There is silence, and Emet-selch continues.

“Take your warrior, for example. You are driven to her as if a moth to an oil lamp. The moth bashes against the glass, until its tattered wings can carry it no more.” Emet-selch speaks as he manages to find himself something to drink nearby, his aging throat quick to dry when lecturing. “The moth falls to the ground, its back to the earth, its eyes able to witness the heavens one final time.”

Emet-selch pours the liquid into a glass and drinks, the water tasting of nothing but bitter longing. “In the sky is the moon, brilliant and blinding. How stupid must the moth feel in that moment, realizing it could not even sense it, realizing that even had it known, it would have never reached its height.”

“Now, imagine, you hold the moon in your hands, and she is brilliant— All the moth saw and more, filled with vibrant life unlike any upon the star she shines upon.” In his hands there is a glass, in his hands there is a crystal, golden and vibrant, awaiting.

“And then, she is gone, shattered into infinitesimal specks, each hoarded and exploited without a care.” In front of him is simulacra no longer, but reality, Hythlodeus laughing, and he— “Who do you think is worth saving— A pathetic, ignorant insect, or the moon?”

G’raha Tia smiles, all canines and teeth, and Emet-Selch knows he will hate whatever drudgery comes out of his bloodied lips. “Well, ‘tis not as if us Eorzeans have not suffered the loss of one of our moons—”

Emet-selch pours himself another glass, his lips dry and cracking under the strain of his snarl. He makes sure to place his most easy-going smile upon his face, when he turns to face the crumpled heap that was the Exarch.

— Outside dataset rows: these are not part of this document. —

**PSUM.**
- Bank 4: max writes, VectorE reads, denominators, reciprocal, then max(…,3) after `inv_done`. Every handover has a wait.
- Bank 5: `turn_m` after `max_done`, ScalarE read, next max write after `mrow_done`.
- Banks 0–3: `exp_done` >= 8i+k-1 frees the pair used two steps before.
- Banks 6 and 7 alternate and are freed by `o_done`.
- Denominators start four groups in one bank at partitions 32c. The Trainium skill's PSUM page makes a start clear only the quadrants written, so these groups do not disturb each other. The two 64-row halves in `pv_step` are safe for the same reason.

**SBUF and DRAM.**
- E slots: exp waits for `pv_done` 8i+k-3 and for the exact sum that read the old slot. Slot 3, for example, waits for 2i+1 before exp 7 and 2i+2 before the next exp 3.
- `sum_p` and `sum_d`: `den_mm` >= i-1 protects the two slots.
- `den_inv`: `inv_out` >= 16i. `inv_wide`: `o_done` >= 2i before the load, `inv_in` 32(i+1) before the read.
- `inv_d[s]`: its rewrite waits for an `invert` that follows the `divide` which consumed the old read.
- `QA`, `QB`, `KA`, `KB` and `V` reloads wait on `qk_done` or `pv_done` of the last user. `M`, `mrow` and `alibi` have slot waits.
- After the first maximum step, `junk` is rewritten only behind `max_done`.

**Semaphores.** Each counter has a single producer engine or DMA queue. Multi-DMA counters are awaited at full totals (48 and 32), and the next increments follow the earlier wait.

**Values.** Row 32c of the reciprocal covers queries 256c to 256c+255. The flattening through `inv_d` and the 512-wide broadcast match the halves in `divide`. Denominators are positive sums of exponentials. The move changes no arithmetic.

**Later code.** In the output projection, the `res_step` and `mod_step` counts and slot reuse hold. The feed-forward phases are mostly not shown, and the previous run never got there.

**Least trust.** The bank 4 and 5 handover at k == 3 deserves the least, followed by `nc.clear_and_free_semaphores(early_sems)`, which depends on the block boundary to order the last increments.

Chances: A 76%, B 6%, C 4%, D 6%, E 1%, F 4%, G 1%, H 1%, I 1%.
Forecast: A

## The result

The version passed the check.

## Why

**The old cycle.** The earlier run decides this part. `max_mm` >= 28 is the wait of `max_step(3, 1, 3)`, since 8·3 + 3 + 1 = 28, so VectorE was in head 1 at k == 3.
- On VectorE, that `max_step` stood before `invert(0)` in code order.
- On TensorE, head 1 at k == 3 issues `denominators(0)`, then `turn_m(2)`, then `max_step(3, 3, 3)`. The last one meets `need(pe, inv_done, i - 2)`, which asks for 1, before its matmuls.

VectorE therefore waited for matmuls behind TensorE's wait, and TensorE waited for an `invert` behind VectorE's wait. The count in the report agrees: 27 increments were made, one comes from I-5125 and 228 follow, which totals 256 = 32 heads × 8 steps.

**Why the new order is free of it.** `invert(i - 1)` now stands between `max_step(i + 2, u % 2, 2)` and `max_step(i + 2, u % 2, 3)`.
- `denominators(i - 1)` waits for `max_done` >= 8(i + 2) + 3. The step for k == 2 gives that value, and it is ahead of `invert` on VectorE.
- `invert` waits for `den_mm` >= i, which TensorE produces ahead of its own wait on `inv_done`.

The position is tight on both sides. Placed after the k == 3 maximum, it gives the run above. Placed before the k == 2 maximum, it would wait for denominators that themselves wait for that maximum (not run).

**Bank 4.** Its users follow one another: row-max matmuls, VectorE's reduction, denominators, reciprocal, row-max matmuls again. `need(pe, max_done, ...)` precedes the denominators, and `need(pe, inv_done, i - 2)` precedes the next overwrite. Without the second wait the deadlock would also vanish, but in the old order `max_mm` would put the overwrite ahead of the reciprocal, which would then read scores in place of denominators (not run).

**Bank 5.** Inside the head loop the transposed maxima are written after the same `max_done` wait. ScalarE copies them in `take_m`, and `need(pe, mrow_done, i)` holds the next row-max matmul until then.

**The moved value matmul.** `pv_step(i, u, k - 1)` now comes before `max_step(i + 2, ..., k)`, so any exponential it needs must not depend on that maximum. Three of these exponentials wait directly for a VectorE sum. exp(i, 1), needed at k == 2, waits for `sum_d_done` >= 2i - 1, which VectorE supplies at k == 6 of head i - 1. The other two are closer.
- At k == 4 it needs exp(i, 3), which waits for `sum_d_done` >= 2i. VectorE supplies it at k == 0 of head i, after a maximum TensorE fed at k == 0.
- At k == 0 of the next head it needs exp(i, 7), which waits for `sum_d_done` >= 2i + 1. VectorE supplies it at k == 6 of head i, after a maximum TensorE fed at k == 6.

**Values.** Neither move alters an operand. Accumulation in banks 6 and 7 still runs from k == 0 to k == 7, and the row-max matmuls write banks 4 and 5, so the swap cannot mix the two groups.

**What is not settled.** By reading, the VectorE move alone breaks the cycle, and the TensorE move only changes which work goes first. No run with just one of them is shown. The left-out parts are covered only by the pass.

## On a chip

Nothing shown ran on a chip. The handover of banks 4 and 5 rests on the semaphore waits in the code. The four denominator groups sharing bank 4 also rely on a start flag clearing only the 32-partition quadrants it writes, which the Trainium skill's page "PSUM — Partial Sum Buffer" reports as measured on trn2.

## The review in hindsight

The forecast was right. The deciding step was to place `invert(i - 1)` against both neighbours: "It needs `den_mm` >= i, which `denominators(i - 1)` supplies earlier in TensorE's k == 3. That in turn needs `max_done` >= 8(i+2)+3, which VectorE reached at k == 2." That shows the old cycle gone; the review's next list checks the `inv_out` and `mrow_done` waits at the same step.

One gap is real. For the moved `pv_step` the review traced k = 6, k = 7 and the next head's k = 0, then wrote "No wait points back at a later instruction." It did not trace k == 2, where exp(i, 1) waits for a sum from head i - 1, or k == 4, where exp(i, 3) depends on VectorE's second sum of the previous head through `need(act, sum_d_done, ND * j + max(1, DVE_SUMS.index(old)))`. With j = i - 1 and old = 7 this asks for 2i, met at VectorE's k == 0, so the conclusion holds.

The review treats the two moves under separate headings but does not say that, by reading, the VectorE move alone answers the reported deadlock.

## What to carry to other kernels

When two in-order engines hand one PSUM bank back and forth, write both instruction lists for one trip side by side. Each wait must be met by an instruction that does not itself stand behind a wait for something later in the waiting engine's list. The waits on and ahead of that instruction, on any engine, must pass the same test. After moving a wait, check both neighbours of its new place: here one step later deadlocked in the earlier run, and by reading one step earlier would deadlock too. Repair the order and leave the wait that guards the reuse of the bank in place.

“Perhaps the metaphor is lost on you.” He crouches before G’raha Tia, the glass held precariously in his hand. “As I said, you are the insect here. Drawn to her light, which, I should add, is by now surely wreaking havoc upon your shriveling shard.”

G’raha Tia snarls, and Emet-selch feels his smile become true.

I have seen the moon, held it close, and I fear that should you cast your eyes upon even a fraction of its true form, you would fare much worse than a dying moth.” He feels his pitch lower, the rumble of his words becoming almost— wistful. “Your warrior upon the surface is the speck, and mine was—”

As soon as the words leave his mouth, he knows he has made a mistake.

He sees the child’s eyes widen, before the tell-tale furrow of his brow confirms to Emet-Selch that he has said too much, has given him a piece to a puzzle the scheming whelp had been putting together all this time.

He can tell that G’raha Tia spoke slowly, his voice quiet and furtive. “—Yours?”

Emet-Selch’s hands were on his throat before he could speak any further, his grip tight and unflinching, the shatter of glass coming a moment later.

“Now look at what you’ve done.” Emet-Selch can no longer smile, his eyes wide with a fury he had stoked for eons, across lifetimes inconceivable to mortals. ”You give an ilm and they take a yalm.”

“‘Tis your turn to enlighten me, Exarch.”


Author's note

I had been wanting to write down how I imagined the G'raha torturing to go in ShB. Unfortunately I'm still not confident in my writing, but I tried to take a little stab at it here. Hopefully I can expand it later.